De minister is verantwoordelijk voor het landelijke sportbeleid. Sport en bewegen dragen in belangrijke mate bij aan een betere gezondheid, aan het verbeteren van leefbaarheid en veiligheid, sociale samenhang en integratie, aan het verbeteren van de schoolprestaties en het verminderen van schooluitval.
Daarnaast erkent de minister de intrinsieke waarde van sport en het belang van sportevenementen. Vanuit die verantwoordelijkheid vervult de minister de volgende rollen: Stimuleren: van samenwerking tussen relevante partijen om op lokaal niveau sportmogelijkheden te bewerkstelligen, van bevorderen van innovatie, kennisontwikkeling en kennisdeling.

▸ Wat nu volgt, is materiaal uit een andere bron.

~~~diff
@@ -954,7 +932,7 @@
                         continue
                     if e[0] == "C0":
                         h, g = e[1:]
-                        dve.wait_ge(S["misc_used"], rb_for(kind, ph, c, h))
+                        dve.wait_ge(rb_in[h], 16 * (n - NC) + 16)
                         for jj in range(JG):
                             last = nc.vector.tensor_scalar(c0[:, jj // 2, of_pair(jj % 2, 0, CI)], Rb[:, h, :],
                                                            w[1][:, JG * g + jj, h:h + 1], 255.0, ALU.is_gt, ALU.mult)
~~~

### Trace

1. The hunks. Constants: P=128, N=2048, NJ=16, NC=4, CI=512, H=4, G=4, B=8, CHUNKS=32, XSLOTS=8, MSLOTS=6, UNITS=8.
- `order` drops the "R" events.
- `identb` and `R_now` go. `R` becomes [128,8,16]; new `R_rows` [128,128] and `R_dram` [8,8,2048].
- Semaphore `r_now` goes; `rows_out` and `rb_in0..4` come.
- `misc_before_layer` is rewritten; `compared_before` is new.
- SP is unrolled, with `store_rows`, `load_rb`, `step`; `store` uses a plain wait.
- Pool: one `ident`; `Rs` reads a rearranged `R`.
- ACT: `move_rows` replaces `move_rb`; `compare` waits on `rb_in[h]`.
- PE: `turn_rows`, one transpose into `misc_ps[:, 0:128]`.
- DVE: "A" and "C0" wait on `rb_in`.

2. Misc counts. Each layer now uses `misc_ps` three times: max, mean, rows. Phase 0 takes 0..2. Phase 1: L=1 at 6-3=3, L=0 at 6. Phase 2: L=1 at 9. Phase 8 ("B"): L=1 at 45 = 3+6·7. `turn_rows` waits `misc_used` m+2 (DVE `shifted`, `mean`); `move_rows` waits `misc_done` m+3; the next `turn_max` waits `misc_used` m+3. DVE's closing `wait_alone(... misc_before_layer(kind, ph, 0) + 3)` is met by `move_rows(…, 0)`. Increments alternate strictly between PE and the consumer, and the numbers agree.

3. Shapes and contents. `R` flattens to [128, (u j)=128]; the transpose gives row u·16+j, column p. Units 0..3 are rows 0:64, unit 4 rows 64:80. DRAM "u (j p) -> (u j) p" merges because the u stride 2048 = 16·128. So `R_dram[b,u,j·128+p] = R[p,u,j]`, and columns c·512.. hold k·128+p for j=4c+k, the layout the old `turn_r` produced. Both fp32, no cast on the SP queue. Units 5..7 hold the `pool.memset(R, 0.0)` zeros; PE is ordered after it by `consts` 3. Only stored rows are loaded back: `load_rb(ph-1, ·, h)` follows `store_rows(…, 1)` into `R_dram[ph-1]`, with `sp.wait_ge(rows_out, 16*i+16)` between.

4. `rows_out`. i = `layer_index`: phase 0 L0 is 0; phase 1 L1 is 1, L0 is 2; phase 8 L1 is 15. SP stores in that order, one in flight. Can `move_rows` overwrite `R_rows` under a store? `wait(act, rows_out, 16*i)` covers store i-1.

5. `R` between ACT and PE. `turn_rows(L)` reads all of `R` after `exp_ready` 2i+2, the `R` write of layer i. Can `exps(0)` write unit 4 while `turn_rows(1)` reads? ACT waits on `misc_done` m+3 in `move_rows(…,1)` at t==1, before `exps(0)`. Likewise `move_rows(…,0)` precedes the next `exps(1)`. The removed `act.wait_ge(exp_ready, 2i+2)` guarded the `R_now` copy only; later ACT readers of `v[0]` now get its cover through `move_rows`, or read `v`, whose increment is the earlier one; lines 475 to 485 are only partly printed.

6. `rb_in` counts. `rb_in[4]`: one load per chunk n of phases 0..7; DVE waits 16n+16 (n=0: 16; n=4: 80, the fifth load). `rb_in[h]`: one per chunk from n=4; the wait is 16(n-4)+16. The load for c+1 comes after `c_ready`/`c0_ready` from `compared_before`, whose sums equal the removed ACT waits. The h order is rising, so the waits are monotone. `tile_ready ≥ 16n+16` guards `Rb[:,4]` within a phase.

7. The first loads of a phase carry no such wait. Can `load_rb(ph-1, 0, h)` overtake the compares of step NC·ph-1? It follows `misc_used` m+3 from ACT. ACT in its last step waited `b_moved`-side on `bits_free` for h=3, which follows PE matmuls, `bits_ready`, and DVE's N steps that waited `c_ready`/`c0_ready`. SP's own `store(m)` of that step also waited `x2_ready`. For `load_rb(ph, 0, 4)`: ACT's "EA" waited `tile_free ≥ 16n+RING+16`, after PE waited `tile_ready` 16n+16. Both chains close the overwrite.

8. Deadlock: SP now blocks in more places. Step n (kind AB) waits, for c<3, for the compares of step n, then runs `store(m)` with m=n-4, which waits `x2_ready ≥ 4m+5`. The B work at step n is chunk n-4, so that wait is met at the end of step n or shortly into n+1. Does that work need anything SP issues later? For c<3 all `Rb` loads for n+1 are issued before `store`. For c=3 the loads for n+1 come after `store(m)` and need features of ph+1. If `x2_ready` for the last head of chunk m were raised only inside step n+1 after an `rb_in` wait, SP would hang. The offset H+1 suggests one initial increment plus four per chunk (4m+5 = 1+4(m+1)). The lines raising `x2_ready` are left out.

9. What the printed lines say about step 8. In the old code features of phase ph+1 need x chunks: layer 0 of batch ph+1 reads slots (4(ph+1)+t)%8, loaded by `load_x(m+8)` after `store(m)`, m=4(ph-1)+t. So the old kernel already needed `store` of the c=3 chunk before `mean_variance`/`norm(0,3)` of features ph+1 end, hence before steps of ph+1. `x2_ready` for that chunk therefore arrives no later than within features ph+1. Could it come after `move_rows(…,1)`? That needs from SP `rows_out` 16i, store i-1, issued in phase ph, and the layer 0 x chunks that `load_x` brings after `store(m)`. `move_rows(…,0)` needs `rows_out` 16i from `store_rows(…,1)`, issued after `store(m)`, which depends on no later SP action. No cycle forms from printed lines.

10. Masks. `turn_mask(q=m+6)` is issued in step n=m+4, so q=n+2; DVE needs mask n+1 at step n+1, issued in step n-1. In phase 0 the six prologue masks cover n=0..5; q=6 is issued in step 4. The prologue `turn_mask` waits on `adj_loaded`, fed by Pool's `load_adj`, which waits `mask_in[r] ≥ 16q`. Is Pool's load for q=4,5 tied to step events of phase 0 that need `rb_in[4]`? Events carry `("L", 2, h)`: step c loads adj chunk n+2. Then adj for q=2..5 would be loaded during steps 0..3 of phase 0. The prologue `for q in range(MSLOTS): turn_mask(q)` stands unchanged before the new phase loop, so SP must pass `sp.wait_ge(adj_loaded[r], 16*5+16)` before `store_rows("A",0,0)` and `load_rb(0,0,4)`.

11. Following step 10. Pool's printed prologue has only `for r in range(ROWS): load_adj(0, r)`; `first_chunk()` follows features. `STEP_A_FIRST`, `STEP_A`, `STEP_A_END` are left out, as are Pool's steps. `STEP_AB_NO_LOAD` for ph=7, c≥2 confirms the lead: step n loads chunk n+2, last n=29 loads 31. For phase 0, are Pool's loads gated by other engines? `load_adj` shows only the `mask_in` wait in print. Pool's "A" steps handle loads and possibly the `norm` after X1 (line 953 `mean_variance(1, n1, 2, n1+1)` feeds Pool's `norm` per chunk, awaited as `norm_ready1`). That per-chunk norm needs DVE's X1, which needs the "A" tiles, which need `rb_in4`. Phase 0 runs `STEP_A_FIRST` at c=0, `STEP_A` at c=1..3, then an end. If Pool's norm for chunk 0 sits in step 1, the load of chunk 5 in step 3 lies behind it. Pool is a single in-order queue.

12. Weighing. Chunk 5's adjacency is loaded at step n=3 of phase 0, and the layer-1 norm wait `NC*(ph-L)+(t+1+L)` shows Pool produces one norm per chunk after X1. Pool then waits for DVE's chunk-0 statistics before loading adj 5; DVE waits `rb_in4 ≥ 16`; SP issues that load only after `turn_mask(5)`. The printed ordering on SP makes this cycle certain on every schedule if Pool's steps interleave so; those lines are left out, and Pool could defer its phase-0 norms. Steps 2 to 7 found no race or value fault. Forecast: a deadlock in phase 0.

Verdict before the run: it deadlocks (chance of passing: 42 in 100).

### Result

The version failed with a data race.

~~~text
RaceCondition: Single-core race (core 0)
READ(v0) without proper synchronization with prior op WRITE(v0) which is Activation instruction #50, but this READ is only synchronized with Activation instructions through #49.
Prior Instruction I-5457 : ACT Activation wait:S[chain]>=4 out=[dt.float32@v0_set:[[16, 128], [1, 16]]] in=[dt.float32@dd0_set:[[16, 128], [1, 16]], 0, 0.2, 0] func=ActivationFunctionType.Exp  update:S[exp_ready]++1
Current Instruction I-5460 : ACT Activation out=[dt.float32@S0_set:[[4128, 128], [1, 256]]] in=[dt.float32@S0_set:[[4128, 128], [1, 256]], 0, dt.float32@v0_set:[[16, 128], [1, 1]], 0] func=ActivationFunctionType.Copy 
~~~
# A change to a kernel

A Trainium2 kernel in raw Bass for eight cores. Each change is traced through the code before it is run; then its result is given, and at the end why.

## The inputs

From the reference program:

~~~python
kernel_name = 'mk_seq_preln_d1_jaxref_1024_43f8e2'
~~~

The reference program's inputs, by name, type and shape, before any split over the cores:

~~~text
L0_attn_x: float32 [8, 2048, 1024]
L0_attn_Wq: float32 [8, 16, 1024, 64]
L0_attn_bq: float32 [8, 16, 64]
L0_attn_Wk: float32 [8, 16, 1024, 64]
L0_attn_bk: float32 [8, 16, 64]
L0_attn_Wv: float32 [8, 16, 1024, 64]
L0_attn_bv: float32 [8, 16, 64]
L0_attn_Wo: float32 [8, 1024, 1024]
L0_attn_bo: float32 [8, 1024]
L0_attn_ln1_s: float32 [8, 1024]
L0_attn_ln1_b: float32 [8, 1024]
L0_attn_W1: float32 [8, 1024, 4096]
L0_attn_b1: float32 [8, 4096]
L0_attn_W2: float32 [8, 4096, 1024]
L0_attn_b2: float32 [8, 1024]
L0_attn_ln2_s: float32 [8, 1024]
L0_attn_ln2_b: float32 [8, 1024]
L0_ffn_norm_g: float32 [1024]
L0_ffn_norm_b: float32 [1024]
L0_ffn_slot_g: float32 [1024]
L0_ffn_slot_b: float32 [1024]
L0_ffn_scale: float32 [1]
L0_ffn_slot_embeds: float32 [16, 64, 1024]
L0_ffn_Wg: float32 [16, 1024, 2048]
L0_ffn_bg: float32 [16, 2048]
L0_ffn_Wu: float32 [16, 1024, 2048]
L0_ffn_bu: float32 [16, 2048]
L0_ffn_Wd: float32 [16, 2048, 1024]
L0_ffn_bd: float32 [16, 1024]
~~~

Financieren: van programma’s die bijdragen aan voor iedereen passende en veilige sport- en beweeginfrastructuur, van internationaal aansprekende sportevenementen, van topsport vanuit een gezamenlijke strategie met betrekking tot het zichtbaar maken en vergroten van de maatschappelijke waarde van topsport, van innovatie, kennisontwikkeling en kennisdeling.
Regisseren: het bijeenbrengen van gemeenten, bedrijfsleven, maatschappelijke organisaties en provincies om tot een gezamenlijke beleidsagenda te komen.
Sportakkoord II loopt tot en met 2026. De partners van het Sportakkoord hebben een borgingsagenda opgesteld waarin aandacht is voor drie centrale thema’s: Regionaal samenwerken, vraaggericht werken en datagestuurd beleid maken. In koploper regio’s wordt opgehaald wat uit het Sportakkoord goed heeft gewerkt om de drie ambities te realiseren en wat er nodig is voor het vervolg van sport- en beweegbeleid. De drie ambities uit het Sportakkoord II zijn:
1. Het versterken van het fundament van de sport.2. Het vergroten van het bereik.3. Het vergroten van de zichtbaarheid en betekenis van sport.
Naast de borgingsagenda wordt doorgewerkt aan de gemaakte afspraken:
– bij vitale sportaanbieders wordt verder toegewerkt naar een landelijk dekkend netwerk van sport en beweegloketten, zodat elke club een centraal aanspreekpunt heeft waar ze zich kunnen melden met hun hulpvraag.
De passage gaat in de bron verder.